Troubleshooting when the Costume Assistant doesn’t respond:

Basic things to check:

  • Check the channel it’s listening on.  The wearer can touch the costume assistant and it will pop up with the current channel.  This can be changed in the configuration notecard in its contents.
  • Double check the name of the RLV folder to be added/removed.  Is it spelled exactly the way you expect, including punctuation and spaces?  If you are trying to activate someone else’s Costume Assistant, you can use search to confirm:  /42 search mycostume
  • Is the Costume Assistant star gold?  If not, RLV may need to be enabled or a relog is needed.

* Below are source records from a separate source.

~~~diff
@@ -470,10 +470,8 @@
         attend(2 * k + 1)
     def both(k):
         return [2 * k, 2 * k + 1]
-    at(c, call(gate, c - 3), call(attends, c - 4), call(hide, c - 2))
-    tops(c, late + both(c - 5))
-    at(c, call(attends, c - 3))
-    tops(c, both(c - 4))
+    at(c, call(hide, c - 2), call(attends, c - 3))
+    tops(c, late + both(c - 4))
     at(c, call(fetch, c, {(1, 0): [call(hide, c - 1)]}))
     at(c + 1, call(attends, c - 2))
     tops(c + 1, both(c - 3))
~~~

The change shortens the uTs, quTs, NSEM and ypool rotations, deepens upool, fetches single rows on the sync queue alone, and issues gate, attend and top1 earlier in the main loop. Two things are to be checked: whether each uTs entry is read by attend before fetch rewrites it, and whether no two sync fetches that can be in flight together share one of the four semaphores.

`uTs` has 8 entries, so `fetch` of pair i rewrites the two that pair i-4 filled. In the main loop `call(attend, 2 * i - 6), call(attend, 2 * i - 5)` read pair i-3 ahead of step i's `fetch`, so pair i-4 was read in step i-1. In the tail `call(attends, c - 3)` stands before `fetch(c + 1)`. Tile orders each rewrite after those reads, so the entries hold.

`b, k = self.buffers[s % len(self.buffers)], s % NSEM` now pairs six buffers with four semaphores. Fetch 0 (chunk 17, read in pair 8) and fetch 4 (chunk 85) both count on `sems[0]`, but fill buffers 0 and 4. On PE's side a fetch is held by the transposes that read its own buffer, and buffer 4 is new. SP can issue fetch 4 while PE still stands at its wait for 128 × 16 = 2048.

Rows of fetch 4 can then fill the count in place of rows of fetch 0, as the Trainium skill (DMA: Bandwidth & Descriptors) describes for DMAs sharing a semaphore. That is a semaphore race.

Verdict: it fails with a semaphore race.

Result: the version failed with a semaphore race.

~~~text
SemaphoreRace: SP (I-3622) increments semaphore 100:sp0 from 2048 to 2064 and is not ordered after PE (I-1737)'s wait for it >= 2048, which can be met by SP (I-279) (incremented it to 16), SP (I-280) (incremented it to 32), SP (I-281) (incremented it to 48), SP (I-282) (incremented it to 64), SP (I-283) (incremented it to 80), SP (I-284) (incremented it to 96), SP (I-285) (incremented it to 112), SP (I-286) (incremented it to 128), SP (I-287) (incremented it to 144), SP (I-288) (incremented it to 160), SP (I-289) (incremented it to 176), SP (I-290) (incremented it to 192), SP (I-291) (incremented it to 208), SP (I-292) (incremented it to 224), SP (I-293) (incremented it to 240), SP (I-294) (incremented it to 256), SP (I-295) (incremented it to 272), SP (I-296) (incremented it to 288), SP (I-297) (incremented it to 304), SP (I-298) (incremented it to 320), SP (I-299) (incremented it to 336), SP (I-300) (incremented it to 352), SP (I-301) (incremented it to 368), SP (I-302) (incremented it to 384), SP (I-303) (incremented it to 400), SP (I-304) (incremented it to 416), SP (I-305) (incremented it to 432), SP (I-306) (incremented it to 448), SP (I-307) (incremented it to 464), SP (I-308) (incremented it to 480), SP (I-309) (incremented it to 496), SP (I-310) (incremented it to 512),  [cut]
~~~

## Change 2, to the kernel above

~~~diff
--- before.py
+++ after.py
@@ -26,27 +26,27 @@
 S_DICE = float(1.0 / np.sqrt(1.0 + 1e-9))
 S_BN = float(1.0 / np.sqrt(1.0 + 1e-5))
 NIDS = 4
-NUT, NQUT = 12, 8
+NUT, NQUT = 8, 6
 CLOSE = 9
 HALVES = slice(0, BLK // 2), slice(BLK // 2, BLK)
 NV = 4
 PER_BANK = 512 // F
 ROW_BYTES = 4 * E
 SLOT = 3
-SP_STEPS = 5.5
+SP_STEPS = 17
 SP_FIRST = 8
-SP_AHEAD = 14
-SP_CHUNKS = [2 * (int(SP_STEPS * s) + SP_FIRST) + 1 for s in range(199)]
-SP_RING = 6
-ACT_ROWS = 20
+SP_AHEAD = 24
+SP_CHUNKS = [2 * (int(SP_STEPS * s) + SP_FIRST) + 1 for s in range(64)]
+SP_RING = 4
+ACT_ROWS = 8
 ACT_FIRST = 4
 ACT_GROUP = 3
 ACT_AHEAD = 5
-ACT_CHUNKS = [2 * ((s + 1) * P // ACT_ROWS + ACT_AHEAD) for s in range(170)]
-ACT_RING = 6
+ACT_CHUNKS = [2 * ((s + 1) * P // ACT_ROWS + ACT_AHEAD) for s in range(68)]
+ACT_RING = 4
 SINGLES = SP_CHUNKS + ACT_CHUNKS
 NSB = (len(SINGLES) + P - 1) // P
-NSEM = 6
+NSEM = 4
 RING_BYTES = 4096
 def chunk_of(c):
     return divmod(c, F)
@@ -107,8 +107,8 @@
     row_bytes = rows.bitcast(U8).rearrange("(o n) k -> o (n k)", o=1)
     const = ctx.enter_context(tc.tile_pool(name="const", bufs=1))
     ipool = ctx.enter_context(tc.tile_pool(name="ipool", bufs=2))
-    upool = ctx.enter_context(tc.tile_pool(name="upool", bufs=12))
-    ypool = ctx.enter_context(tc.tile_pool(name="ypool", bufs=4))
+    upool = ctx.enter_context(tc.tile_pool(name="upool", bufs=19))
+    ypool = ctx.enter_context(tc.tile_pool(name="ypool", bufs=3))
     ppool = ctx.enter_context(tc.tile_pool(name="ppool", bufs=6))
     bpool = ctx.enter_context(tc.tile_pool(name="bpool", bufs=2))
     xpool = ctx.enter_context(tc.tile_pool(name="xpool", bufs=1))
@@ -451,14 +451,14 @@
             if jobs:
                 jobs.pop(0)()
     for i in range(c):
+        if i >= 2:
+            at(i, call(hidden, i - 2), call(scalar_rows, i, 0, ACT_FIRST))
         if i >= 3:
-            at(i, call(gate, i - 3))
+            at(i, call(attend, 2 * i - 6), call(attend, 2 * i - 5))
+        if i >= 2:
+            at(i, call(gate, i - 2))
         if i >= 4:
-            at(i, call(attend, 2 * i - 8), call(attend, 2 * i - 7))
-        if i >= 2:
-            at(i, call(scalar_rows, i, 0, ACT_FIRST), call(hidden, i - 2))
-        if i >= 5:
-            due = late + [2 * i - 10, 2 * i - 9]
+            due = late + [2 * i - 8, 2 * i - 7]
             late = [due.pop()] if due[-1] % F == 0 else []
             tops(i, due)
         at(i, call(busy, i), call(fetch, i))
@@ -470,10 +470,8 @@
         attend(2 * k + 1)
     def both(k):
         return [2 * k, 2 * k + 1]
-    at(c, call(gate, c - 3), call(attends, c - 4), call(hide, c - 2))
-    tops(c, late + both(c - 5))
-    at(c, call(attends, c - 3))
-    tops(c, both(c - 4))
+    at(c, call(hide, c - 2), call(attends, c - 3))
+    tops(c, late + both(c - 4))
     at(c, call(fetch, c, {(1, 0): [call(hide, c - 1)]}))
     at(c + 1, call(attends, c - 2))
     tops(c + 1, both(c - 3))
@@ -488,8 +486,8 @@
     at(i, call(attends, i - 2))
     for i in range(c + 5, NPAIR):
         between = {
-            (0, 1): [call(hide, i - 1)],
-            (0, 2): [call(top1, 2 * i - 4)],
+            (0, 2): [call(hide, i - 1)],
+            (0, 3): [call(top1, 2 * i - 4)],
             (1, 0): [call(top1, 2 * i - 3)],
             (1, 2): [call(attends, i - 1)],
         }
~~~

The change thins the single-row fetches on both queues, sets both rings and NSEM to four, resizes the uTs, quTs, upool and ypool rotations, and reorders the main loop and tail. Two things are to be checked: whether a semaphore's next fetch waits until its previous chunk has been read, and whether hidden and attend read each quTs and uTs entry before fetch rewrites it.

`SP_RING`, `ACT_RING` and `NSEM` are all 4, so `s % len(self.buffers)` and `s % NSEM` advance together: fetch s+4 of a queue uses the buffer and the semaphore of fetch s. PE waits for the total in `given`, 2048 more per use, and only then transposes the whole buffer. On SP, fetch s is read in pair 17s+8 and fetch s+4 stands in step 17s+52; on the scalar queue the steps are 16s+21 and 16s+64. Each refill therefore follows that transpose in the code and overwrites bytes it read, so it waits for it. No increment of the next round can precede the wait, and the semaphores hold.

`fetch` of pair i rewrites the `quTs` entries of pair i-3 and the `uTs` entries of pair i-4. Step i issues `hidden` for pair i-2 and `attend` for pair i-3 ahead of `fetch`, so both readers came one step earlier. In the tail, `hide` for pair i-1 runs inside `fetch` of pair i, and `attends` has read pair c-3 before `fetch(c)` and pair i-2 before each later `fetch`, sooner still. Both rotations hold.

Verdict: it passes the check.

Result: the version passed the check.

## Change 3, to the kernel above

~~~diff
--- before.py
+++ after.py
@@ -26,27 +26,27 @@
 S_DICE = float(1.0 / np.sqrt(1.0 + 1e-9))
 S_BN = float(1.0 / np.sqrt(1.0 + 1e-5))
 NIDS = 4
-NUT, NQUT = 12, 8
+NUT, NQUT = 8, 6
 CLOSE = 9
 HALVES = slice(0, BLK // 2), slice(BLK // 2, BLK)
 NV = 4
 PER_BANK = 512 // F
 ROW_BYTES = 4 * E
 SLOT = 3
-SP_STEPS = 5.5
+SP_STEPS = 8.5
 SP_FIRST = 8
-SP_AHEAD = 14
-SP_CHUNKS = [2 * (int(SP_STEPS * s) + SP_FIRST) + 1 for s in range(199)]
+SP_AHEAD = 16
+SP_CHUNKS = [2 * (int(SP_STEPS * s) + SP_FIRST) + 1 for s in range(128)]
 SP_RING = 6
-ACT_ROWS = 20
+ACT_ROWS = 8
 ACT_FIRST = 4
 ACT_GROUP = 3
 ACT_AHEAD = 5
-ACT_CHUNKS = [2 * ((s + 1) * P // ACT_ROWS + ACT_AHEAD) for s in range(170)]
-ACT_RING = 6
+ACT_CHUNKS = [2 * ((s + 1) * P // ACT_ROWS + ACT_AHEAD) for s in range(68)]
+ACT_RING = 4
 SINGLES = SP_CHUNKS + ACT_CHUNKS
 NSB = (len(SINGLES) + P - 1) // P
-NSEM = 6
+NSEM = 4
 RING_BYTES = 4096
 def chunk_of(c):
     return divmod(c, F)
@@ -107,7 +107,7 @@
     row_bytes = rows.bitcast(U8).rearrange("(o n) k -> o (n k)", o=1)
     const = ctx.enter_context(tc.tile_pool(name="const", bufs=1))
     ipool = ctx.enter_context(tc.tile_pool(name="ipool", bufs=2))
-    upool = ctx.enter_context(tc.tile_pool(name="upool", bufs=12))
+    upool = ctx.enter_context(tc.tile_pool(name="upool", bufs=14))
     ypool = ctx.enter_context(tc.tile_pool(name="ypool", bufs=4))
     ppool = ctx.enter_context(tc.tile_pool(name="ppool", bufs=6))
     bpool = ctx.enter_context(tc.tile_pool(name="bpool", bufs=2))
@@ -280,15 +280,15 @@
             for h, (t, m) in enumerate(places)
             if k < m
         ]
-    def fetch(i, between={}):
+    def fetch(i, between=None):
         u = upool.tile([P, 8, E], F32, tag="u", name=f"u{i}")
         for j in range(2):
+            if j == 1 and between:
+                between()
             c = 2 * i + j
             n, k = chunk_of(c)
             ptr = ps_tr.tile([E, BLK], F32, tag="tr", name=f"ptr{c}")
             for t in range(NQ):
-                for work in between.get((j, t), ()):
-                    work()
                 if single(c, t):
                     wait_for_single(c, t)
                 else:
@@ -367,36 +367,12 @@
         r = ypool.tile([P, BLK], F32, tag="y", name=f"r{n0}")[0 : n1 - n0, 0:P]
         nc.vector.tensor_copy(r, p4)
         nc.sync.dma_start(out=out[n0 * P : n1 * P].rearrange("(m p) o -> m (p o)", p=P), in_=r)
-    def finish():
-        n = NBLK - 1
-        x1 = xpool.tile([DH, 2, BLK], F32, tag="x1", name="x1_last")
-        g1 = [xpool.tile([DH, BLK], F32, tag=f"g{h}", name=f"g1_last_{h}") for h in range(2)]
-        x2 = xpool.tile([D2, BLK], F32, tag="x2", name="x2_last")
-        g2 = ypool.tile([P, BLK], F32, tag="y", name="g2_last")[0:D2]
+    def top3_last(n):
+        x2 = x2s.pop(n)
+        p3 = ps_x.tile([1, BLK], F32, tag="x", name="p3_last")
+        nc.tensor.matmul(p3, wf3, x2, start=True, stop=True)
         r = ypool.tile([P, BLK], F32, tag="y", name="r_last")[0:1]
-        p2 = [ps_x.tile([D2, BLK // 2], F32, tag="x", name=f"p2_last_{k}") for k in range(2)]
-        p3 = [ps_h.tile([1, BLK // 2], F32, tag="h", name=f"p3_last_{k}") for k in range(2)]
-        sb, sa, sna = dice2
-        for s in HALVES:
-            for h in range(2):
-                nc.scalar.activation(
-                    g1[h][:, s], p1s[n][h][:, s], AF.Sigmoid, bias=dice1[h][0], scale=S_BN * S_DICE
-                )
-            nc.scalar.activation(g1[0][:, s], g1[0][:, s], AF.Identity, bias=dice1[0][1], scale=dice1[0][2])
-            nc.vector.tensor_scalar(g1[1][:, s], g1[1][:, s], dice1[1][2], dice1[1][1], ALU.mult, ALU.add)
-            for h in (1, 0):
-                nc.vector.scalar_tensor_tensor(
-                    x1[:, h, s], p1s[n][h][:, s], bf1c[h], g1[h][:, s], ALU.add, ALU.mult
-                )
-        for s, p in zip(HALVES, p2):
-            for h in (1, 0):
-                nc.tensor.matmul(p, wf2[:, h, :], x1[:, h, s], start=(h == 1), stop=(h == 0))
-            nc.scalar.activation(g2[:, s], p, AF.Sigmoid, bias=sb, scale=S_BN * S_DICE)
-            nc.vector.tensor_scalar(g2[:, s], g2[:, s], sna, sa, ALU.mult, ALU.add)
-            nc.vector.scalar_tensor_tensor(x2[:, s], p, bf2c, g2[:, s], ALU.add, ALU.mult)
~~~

If you are activating someone else’s costume assistant by command:

  • Are you an authorized user?  They’re configuration notecard should allow all, group, or an individual.  Individual is recommended for the most control.
  • If you are an authorized user on their configuration card, is your name spelled correctly?  This should be the display name.  If you do not have a separate last name, include Resident.  Example:  evaharley Resident
  • Can you ping the other person’s Costume Assistant?  Example:  /42 ping   – you should receive a “pong” response if you are an authorized user for that person’s costume assistant and you have the right channel.

Other issues/questions:

Q.  I don’t have the option to enable RLV

A.  The standard SL viewer does not have the RLV option.  Other viewers such as Firestorm do.

Q.  I can’t get the clothing to remove, but once I manually remove it, I can add it and remove it.

A.  To remove an object/clothing from costume assistant, the items that are in the costume assistant RLV folder must be the copies worn.  Example:  I have a hat in my object folder in my inventory.  I put a copy of this hat in the RLV folder so I can add and remove it.  If I wear the copy of the hat in my object folder, the Costume Assistant can’t take it off.  Why?  It’s trying to remove the copy of the hat in the RLV folder – which I’m not wearing.  If I manually take off the hat, the Costume Assistant can add the right copy of it, and then take it off.